A pesquisadora do Departamento de Arquitetura e Urbanismo da Universidade Federal do Espírito Santo (Ufes), Cristina Engel, que estuda a arquitetura na Antártica há mais de 30 anos, acompanhou a construção da nova estrutura.
— A reinauguração da estação já significa uma vitória da ciência, na medida em que ela foi projetada considerando todo o avanço científico e tecnológico alcançado em mais de 30 anos de pesquisas em tecnologia de edificações antárticas. Não é por acaso que a nossa estação tem estampado jornais de vários outros países. O Brasil hoje representa o que há de mais contemporâneo nas soluções adotadas para a questão da segurança, do mínimo impacto ambiental nas etapas de construção e uso, da maior eficiência energética, do máximo de conforto (térmico, acústico, lumínico, ergonômico e de qualidade do ar), das melhores soluções para o esgoto e os resíduos sólidos, entre outros aspectos — afirma a professora, atual secretária da Ciência, Tecnologia, Inovação e Educação Profissional do Espírito Santo.

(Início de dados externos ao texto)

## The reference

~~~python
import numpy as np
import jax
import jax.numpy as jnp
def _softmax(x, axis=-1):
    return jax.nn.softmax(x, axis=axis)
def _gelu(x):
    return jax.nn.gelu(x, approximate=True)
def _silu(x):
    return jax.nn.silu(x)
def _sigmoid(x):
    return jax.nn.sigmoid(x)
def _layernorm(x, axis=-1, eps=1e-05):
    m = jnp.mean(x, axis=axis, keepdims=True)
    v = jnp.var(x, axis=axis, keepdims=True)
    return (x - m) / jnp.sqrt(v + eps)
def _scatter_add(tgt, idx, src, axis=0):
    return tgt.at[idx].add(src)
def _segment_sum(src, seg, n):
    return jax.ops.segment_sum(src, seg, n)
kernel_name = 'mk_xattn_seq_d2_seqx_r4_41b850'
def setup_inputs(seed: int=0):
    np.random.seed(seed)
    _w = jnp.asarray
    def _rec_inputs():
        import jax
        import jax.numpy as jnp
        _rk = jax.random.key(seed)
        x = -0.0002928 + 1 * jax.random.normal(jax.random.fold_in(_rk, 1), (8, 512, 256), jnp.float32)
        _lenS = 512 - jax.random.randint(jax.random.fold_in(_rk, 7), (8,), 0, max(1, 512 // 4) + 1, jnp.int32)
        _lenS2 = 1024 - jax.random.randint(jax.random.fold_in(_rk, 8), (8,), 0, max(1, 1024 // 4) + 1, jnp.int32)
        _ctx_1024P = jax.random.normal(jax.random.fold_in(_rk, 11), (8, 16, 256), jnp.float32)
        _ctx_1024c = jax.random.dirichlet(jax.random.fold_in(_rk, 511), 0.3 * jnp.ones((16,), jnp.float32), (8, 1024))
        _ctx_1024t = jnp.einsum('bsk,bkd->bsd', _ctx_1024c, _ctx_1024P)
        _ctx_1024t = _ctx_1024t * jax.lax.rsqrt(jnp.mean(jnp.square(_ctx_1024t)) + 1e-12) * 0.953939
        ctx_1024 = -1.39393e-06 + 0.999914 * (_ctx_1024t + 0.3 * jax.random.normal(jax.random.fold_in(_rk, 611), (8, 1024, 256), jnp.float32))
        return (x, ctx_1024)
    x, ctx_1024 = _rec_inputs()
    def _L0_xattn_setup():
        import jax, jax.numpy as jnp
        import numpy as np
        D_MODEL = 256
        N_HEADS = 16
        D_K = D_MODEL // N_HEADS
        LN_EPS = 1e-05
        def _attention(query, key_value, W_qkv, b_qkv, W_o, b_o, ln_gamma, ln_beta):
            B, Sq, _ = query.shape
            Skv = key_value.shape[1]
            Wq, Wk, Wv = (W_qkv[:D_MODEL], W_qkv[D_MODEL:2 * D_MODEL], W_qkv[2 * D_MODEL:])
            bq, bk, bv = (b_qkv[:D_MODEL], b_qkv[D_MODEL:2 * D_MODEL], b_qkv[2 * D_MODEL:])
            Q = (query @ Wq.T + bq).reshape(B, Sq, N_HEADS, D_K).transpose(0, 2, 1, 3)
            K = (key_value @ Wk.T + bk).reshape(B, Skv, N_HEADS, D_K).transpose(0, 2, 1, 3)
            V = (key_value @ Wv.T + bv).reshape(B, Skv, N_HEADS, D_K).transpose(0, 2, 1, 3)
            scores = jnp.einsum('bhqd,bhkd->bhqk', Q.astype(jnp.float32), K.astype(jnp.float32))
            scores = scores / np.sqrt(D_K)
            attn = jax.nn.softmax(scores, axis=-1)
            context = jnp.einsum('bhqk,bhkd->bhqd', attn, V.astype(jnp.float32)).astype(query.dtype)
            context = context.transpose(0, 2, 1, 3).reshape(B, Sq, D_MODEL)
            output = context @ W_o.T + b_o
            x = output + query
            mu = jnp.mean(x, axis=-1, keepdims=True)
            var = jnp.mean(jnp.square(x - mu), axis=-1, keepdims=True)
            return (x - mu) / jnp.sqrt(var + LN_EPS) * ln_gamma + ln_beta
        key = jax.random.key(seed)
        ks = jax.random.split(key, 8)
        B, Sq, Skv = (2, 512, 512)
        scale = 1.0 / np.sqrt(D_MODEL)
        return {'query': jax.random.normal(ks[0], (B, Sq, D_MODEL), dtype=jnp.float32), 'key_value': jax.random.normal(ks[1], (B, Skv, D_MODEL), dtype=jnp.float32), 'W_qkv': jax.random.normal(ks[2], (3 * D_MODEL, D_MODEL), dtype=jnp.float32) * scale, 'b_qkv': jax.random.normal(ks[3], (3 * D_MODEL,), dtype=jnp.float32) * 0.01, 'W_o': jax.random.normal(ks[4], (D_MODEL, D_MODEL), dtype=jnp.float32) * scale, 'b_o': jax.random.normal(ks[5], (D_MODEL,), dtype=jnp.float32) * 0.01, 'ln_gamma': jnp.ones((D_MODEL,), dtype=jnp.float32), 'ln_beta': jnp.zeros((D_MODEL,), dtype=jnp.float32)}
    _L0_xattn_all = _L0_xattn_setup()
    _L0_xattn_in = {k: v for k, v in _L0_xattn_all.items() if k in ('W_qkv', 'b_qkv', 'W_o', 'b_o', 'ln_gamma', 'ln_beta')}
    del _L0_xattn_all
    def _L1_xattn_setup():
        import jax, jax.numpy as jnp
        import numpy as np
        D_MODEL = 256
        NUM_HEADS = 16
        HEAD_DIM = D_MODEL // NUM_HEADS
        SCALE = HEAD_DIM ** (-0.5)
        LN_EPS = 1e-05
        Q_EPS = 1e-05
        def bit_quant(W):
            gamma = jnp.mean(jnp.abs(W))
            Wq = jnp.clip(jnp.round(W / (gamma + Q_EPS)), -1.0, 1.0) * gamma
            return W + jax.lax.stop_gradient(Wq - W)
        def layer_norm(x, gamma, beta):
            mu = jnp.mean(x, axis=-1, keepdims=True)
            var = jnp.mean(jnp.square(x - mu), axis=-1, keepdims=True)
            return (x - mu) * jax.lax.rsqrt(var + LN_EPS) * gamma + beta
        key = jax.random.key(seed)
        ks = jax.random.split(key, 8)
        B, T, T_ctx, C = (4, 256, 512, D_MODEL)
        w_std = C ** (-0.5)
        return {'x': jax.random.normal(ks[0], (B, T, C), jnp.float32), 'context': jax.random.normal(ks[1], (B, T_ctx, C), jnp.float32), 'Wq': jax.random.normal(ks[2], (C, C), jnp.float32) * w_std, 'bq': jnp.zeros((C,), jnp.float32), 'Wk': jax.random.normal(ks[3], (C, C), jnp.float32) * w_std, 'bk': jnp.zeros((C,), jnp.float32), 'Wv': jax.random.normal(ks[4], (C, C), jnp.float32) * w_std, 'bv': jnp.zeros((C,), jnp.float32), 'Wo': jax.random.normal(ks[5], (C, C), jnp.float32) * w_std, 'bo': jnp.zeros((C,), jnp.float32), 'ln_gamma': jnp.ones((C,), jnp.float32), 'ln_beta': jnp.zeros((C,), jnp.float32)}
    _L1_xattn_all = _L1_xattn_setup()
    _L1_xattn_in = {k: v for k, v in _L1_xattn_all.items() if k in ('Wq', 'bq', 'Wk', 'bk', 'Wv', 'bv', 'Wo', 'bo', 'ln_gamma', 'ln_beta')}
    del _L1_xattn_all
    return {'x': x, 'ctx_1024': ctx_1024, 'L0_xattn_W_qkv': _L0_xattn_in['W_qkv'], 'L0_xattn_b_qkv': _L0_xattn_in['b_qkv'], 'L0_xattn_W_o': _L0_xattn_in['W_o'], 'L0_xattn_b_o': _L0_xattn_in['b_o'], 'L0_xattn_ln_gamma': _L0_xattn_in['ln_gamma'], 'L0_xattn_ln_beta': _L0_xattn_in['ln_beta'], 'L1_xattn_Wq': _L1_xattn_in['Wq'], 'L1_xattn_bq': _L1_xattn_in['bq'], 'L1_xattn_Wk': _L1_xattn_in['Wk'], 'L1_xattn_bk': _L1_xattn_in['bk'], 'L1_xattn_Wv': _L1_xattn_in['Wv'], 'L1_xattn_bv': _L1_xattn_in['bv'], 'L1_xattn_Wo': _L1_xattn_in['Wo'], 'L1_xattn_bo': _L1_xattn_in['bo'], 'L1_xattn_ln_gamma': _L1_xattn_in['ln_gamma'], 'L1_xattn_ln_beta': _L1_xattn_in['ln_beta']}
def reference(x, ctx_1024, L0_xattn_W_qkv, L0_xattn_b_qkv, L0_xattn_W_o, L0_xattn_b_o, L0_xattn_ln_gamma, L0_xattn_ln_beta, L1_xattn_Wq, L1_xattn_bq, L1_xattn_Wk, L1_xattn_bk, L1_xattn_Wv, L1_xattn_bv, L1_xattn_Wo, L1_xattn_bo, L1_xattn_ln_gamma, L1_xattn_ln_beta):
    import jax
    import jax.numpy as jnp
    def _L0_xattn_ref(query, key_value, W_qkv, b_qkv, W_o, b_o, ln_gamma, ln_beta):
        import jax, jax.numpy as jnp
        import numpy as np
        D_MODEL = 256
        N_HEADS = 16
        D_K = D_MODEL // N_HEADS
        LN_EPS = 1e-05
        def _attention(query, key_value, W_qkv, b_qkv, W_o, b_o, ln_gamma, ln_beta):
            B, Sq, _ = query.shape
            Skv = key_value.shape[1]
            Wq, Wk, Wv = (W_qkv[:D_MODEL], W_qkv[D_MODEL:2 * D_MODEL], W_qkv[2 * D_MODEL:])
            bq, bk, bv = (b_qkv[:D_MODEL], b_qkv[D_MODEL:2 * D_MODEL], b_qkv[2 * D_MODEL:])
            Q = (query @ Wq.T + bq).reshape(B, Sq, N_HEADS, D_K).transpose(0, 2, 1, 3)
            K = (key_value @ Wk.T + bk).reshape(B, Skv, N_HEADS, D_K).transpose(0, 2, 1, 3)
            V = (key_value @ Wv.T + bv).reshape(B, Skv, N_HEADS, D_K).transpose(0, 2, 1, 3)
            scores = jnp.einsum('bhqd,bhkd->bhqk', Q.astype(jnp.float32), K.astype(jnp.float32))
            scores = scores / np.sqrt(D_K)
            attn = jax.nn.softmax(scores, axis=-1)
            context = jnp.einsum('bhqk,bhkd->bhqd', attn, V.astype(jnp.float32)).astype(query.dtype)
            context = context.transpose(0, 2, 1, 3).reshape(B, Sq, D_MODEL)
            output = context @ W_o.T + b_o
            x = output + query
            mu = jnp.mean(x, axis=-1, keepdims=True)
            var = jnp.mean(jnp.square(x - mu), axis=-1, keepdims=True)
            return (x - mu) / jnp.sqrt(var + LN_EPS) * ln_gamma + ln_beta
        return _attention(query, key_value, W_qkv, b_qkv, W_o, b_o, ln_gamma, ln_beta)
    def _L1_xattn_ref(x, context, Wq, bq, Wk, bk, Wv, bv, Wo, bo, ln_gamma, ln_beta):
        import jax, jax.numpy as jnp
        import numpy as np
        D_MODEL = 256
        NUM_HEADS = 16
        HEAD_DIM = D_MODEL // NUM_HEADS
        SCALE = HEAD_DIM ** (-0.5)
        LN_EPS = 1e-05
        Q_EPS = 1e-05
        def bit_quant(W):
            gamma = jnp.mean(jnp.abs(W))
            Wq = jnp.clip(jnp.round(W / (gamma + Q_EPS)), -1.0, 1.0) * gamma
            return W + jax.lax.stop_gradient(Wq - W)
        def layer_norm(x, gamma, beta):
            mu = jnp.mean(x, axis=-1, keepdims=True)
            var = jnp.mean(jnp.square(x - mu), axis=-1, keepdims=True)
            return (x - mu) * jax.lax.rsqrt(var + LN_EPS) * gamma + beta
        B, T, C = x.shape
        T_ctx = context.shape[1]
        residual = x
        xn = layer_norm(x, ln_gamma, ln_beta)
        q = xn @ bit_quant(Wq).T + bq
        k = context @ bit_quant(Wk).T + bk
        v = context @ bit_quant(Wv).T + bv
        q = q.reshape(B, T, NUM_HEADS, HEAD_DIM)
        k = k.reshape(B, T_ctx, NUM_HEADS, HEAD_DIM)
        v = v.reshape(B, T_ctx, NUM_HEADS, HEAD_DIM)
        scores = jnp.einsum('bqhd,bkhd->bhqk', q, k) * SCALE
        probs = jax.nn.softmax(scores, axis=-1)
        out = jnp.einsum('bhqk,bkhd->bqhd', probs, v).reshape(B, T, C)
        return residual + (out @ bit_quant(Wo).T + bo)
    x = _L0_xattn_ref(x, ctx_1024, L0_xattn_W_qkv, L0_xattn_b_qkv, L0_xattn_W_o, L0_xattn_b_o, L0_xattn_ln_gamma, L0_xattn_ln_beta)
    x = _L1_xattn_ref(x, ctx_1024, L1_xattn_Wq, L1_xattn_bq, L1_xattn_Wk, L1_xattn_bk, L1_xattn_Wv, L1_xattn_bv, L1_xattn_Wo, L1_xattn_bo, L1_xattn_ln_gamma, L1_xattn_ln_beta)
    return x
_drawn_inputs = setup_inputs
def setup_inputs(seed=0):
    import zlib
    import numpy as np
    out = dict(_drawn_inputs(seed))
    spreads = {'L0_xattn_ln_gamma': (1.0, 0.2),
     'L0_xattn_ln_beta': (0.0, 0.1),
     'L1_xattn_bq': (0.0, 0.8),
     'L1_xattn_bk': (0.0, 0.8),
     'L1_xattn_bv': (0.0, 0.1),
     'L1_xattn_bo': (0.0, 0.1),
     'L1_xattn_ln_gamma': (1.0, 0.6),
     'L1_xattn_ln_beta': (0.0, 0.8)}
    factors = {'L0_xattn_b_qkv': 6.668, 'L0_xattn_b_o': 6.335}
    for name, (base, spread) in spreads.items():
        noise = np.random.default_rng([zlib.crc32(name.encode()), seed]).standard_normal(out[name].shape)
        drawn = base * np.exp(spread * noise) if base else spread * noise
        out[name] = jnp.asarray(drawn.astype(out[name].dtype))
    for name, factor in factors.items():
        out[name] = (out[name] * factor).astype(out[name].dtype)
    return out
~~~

Conforme ela, outro aspecto a ser considerado são os laboratórios, montados e equipados com a orientação dos mais renomados pesquisadores brasileiros:
— Espera-se que nossos pesquisadores tenham que demandar menos tempo e esforço nas tarefas cotidianas de operação e manutenção da estação, tais como limpeza, auxílio na rotina da cozinha, tratamento do lixo. Considerando que todas essas tarefas serão facilitadas em função das novas tecnologias adotadas, é de se esperar que além do conforto, os usuários da EACF possam dedicar mais tempo às atividades de campo e de laboratório.